## Directions for this task
Search the data below for "inputs"; list each line that holds it.

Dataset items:
[Start of Attachment]

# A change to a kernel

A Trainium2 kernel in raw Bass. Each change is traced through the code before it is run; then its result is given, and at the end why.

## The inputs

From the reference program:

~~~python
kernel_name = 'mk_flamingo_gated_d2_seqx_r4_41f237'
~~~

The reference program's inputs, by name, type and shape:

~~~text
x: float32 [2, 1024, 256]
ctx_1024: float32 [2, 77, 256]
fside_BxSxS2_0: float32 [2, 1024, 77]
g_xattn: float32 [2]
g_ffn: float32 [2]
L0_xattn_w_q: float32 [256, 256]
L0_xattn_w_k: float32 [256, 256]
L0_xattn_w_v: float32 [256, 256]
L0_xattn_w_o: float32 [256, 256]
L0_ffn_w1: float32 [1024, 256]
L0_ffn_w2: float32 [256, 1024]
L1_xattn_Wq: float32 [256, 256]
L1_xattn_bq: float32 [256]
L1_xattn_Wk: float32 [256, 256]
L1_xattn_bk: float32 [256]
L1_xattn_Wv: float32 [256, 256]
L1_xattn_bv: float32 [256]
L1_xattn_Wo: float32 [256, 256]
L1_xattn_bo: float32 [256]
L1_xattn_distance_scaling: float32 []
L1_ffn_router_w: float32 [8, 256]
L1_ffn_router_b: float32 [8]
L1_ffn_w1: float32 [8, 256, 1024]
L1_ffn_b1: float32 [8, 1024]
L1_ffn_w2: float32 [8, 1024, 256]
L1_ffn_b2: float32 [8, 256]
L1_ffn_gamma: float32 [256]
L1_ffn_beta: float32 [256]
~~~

[End of Attachment]

## Exercise solution
## The inputs
The reference program's inputs, by name, type and shape:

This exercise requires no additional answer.